Les retraites mal traitées. Réalisme ? Non. Mystification et régression. (par Henri Peña Ruiz)

lundi 26 juillet 2010.
 

Invoquer seulement l’évolution du rapport entre « actifs » et « passifs » et l’élévation de l’espérance de vie pour élever l’âge légal de départ à la retraite et la durée de cotisation est irrecevable. On prétend le faire au nom de la pure économie. Mais celle-ci n’existe pas sans dimension sociale. Ainsi le coût social du chômage ou du surmenage ne figure pas dans les livres de comptes des entreprises. Pourtant il existe. Le capitalisme fait semblant de l’ignorer. Sous son nom pudique de libéralisme il promeut une économie irresponsable et assistée en laissant ces coûts à la charge de la collectivité : coûts humains, coûts écologiques, coûts sociaux. En détruisant la retraite à 60 ans, le gouvernement impose une honteuse régression sociale. Pour cela il néglige cinq paramètres majeurs. Qu’on en juge.

Premier paramètre oublié :l’écart entre les espérances de vie selon le niveau social.

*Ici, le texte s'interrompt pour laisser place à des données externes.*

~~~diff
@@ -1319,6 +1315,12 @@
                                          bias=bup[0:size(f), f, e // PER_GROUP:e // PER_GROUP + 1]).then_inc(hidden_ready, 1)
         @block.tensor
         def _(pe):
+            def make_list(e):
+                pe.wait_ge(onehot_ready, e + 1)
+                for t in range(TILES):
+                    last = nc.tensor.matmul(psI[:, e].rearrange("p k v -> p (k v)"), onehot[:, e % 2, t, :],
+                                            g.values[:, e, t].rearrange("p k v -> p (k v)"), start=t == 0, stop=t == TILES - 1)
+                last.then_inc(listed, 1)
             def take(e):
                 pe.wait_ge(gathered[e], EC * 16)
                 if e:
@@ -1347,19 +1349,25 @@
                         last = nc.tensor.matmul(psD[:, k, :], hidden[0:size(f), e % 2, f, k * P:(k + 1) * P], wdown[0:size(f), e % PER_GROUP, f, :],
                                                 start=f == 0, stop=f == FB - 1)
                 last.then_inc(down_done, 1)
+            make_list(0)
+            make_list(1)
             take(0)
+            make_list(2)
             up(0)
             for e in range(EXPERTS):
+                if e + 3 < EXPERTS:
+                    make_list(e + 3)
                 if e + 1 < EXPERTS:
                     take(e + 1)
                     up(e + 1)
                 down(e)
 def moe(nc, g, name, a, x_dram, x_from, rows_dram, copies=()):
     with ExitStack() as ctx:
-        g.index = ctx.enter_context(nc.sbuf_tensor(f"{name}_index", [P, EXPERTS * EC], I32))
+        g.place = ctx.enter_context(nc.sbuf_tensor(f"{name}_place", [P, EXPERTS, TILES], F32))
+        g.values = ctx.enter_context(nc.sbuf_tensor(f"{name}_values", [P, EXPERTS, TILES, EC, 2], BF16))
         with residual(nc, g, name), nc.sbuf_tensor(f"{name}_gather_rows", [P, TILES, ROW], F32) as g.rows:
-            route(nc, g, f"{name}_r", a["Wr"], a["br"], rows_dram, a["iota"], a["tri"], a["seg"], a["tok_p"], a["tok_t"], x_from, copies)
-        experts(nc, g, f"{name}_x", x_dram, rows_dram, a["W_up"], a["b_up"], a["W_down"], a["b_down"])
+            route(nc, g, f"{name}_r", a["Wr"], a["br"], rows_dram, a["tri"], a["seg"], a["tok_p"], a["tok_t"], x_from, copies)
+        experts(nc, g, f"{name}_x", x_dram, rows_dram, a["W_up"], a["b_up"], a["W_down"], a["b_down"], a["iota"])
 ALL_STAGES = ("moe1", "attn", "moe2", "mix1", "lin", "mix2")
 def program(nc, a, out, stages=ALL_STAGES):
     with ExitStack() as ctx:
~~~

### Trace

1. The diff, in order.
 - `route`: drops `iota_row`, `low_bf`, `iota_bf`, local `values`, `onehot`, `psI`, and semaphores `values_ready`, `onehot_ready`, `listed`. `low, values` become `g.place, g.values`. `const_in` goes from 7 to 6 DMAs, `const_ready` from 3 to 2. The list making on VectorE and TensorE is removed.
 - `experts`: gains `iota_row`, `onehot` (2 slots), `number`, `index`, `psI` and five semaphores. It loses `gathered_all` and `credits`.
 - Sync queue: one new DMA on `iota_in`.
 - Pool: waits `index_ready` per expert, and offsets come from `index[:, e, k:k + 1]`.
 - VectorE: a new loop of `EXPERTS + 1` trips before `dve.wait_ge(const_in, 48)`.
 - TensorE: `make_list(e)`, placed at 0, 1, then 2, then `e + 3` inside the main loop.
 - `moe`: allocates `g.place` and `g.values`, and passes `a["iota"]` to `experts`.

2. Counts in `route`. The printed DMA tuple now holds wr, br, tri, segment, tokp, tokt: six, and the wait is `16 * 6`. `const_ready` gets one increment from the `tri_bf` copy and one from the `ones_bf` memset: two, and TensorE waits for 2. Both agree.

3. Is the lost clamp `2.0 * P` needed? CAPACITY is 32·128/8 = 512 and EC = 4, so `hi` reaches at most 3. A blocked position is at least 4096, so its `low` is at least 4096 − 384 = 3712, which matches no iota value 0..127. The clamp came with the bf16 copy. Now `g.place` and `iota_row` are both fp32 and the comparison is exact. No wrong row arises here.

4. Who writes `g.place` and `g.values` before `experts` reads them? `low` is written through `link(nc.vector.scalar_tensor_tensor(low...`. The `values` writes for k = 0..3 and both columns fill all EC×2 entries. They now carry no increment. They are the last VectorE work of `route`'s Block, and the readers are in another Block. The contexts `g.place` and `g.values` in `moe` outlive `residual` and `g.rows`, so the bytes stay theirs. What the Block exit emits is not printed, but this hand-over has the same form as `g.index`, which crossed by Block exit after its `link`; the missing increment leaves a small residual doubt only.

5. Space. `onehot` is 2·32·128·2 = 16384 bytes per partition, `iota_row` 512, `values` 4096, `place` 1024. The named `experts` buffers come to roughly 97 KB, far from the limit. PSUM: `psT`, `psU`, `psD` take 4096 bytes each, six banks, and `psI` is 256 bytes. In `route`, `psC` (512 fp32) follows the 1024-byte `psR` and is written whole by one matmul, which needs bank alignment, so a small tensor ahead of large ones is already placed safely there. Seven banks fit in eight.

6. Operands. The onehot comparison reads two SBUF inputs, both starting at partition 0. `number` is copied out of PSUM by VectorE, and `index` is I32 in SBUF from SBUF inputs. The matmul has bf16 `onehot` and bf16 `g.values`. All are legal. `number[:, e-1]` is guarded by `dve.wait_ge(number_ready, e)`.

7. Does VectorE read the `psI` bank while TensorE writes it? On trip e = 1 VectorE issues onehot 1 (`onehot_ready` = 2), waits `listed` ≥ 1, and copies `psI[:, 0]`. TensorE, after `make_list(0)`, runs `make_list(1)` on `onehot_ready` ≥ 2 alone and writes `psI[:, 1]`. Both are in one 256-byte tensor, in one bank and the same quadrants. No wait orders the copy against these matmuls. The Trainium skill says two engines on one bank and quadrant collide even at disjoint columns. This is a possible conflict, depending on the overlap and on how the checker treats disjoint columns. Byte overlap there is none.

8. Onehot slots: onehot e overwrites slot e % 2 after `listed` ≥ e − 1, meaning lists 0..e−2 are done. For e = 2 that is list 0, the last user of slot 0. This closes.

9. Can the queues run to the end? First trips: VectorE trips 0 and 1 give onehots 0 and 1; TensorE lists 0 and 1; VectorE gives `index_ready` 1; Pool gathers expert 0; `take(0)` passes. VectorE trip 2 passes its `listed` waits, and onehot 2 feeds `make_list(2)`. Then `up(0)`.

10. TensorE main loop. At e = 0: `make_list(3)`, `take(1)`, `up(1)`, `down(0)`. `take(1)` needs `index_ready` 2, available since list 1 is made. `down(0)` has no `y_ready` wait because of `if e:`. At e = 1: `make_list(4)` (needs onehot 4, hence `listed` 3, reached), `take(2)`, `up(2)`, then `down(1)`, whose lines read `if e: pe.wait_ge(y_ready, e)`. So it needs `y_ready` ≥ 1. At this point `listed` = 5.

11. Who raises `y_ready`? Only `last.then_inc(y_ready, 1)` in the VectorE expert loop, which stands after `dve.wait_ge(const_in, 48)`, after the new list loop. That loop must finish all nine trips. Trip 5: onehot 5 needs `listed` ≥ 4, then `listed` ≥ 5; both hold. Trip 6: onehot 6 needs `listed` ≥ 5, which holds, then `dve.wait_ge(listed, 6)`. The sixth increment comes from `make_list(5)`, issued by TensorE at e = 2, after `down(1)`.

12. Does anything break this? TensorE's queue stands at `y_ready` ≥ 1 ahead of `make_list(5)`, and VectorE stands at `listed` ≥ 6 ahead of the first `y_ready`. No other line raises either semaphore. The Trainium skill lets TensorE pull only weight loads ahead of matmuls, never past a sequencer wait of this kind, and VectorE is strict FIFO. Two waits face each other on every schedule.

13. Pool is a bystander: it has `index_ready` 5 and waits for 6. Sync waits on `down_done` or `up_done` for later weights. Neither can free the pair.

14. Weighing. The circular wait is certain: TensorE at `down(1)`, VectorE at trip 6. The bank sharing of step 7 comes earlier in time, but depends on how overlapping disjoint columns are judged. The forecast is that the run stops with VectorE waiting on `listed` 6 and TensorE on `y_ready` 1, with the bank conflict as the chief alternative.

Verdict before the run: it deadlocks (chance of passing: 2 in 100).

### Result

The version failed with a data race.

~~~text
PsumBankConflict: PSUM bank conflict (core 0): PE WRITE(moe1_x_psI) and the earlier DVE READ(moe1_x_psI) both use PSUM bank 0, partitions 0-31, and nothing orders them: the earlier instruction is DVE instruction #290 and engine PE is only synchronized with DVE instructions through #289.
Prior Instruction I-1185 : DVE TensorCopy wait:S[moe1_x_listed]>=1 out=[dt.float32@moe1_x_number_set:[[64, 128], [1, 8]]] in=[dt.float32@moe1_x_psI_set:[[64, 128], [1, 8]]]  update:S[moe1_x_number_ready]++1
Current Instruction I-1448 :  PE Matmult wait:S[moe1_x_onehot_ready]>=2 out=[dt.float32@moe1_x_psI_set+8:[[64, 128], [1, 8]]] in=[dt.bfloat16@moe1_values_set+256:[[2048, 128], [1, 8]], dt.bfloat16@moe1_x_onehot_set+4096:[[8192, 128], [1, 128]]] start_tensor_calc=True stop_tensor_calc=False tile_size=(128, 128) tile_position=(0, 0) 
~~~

Depuis que l’âge légal de la retraite a été fixé à 60 ans, en 1981, l’espérance moyenne de vie a progressé de six ans. Mais pas pour tout le monde. Tous les chiffres convergent : entre un ouvrier et un cadre supérieur, l’écart des espérances de vie s’est accru ces dernières années pour s’élever à 7 ans. 7 ans, c’est beaucoup. L’usure liée à une tâche pénible, voire au stress d’une rentabilité obsessionnelle, abrège la vie. Pire, l’espérance de vie en bonne santé n’est que de 63 ans pour les hommes et 64 pour les femmes, avec un écart de sept ans là aussi entre un ouvrier et un cadre. Dans une société marquée par de telles inégalités, comment peut-on oser dire « On vit cent ans ; on ne peut s’arrêter de travailler à soixante ». Qui vit cent ans ? Pour les plus démunis, qui meurent avant les autres, la retraite à soixante ans est un droit essentiel et une garantie. Point de vue partisan ? Sans doute, autant que son opposé. Mais si une société est juste et bien fondée quand elle réserve aux plus démunis un sort décent, ce point de vue est finalement universel.

Deuxième paramètre oublié : le lien entre l’âge de la retraite et l’espérance de vie.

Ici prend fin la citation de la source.